**Problem to work on:** Copy out each line of the material below that holds the string "gains".

**Data extracts:**
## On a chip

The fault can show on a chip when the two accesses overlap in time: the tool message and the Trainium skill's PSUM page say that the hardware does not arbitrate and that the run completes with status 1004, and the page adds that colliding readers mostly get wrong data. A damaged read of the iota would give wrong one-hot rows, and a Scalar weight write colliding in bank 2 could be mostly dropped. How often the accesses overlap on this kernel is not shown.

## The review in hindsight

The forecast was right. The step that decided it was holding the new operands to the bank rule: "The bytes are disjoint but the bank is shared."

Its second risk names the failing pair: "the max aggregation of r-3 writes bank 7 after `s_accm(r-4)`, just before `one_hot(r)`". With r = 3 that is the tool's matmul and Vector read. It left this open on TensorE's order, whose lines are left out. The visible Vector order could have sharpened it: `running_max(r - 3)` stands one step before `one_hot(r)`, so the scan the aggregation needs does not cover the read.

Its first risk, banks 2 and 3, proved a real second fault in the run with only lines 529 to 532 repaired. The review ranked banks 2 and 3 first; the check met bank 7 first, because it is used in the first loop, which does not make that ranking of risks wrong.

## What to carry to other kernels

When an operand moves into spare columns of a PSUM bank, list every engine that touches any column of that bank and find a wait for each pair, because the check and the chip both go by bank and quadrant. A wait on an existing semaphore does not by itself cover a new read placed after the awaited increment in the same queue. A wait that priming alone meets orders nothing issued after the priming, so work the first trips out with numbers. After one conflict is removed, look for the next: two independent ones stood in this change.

--

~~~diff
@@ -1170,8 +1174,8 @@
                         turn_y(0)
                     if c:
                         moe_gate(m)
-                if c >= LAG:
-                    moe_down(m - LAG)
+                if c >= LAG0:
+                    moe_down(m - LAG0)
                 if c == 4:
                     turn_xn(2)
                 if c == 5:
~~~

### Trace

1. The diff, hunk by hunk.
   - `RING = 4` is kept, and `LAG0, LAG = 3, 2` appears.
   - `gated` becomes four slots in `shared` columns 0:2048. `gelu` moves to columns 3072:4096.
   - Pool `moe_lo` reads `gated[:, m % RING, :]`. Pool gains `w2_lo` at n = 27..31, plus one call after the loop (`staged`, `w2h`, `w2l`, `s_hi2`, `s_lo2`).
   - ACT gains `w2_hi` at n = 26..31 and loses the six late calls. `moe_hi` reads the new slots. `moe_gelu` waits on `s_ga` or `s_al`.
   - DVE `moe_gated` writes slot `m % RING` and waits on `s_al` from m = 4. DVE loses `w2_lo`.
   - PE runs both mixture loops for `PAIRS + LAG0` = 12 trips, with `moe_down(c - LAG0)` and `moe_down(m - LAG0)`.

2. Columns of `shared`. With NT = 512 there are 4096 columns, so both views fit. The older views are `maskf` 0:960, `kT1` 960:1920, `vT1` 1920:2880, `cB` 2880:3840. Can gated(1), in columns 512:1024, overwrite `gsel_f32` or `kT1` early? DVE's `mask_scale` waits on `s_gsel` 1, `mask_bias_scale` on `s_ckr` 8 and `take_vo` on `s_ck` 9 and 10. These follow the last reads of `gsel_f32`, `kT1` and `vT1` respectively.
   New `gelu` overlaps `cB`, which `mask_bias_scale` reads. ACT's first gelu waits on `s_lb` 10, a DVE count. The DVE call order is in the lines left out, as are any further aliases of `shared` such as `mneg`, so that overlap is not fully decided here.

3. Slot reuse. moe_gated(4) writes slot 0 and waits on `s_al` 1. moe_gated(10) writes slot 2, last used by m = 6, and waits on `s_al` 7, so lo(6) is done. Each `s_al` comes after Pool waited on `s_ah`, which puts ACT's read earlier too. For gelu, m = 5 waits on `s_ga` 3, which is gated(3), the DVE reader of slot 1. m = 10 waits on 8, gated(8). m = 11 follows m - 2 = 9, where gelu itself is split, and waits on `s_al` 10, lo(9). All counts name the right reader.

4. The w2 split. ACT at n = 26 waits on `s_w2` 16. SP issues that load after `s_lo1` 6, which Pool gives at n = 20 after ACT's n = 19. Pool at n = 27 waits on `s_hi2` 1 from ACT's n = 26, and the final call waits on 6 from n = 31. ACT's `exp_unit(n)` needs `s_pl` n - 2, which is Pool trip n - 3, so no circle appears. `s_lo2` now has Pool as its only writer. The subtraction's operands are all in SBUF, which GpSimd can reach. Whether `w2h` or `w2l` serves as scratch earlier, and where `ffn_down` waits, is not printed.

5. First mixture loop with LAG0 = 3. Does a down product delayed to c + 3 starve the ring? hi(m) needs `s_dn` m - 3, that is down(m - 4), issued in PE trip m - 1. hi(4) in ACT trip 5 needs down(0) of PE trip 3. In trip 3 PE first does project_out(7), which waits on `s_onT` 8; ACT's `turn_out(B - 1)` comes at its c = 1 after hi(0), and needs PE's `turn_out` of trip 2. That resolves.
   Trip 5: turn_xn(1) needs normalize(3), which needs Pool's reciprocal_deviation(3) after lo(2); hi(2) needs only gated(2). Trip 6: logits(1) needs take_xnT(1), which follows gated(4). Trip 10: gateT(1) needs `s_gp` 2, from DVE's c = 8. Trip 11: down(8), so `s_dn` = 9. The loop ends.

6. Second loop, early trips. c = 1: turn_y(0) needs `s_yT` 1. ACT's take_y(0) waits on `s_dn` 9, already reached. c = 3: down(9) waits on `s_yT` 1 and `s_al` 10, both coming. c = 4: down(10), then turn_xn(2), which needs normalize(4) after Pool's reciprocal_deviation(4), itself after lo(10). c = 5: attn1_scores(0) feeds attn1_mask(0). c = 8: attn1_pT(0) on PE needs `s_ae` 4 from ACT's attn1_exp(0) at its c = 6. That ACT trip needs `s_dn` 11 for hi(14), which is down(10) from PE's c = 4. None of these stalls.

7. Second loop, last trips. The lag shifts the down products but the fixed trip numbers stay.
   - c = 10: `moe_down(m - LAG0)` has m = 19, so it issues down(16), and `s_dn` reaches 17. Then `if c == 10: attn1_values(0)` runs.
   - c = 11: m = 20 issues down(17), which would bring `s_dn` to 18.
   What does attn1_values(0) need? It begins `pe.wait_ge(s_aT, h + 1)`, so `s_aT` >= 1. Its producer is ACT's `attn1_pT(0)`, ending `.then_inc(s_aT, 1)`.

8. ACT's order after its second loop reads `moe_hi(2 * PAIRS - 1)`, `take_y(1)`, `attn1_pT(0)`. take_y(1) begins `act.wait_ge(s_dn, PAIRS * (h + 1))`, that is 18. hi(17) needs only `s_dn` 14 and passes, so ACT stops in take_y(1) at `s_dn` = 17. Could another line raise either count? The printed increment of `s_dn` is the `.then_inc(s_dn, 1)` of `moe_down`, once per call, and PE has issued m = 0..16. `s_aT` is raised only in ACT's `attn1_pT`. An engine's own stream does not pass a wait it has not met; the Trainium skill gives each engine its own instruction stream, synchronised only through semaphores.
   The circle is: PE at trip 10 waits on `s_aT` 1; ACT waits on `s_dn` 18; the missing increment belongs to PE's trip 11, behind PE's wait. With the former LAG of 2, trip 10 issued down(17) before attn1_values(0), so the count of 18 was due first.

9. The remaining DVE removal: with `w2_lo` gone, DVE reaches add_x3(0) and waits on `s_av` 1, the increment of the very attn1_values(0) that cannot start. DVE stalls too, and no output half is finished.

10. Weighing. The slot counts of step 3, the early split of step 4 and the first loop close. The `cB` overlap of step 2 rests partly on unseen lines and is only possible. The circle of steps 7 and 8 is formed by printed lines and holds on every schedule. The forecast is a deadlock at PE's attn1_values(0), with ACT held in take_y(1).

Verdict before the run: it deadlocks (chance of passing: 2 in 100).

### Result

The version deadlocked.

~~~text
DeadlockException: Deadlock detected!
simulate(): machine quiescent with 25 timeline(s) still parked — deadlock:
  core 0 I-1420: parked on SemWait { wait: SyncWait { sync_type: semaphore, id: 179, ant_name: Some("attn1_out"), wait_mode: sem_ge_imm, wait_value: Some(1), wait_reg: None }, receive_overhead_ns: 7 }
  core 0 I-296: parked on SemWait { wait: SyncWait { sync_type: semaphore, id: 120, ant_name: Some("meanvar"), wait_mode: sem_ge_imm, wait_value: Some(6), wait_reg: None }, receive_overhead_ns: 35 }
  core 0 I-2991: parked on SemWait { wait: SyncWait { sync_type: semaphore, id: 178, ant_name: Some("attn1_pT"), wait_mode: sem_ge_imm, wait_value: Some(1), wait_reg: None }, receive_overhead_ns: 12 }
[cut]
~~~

...

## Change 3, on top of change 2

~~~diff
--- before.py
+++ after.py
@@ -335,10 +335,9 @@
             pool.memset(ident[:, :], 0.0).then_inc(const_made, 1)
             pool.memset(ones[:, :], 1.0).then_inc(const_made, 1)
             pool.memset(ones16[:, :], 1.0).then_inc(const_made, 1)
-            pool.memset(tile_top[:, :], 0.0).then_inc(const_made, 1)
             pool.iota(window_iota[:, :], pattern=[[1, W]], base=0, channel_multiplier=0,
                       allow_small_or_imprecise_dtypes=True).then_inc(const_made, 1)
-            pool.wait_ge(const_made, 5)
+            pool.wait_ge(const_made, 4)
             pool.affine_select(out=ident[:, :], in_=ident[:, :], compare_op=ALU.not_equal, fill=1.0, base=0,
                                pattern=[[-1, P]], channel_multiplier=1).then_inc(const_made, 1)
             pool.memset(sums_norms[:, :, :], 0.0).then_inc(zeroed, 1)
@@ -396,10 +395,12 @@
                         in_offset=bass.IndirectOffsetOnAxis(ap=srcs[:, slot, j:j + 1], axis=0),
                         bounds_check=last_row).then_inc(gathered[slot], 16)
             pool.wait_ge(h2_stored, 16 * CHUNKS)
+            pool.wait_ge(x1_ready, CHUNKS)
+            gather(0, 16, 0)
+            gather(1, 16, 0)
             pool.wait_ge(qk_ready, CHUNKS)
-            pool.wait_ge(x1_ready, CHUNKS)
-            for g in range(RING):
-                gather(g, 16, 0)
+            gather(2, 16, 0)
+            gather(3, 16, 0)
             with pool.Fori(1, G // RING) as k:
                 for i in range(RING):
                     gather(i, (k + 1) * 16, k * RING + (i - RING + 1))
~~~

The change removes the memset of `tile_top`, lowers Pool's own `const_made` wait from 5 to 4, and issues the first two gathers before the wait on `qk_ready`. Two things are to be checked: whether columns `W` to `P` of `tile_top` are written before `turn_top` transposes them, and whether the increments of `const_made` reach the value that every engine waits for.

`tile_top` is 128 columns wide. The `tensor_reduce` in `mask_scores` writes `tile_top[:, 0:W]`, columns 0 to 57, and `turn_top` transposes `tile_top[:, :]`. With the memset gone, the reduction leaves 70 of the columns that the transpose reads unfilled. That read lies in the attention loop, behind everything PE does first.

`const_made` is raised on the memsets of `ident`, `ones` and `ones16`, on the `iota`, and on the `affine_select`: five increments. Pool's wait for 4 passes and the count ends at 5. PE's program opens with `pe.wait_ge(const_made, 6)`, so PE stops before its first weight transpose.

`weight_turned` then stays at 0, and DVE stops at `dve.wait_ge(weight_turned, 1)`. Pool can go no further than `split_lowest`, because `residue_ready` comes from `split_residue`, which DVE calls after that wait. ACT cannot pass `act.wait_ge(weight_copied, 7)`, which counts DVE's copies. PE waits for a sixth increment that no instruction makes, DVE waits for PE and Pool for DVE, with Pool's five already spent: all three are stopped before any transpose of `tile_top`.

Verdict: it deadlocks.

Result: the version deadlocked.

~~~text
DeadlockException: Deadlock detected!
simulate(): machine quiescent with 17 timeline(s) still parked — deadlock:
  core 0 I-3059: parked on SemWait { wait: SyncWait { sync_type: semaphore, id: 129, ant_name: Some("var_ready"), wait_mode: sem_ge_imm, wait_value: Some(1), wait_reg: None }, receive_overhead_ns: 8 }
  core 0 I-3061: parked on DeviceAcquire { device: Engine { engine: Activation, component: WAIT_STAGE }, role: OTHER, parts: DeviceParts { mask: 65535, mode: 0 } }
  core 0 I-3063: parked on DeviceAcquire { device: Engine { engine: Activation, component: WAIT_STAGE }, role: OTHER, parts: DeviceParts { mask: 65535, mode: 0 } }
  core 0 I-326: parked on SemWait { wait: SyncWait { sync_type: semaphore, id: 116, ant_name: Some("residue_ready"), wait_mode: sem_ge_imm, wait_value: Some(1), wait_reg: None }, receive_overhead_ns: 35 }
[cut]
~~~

**Expected answer:**
   - Pool `moe_lo` reads `gated[:, m % RING, :]`. Pool gains `w2_lo` at n = 27..31, plus one call after the loop (`staged`, `w2h`, `w2l`, `s_hi2`, `s_lo2`).
   - ACT gains `w2_hi` at n = 26..31 and loses the six late calls. `moe_hi` reads the new slots. `moe_gelu` waits on `s_ga` or `s_al`.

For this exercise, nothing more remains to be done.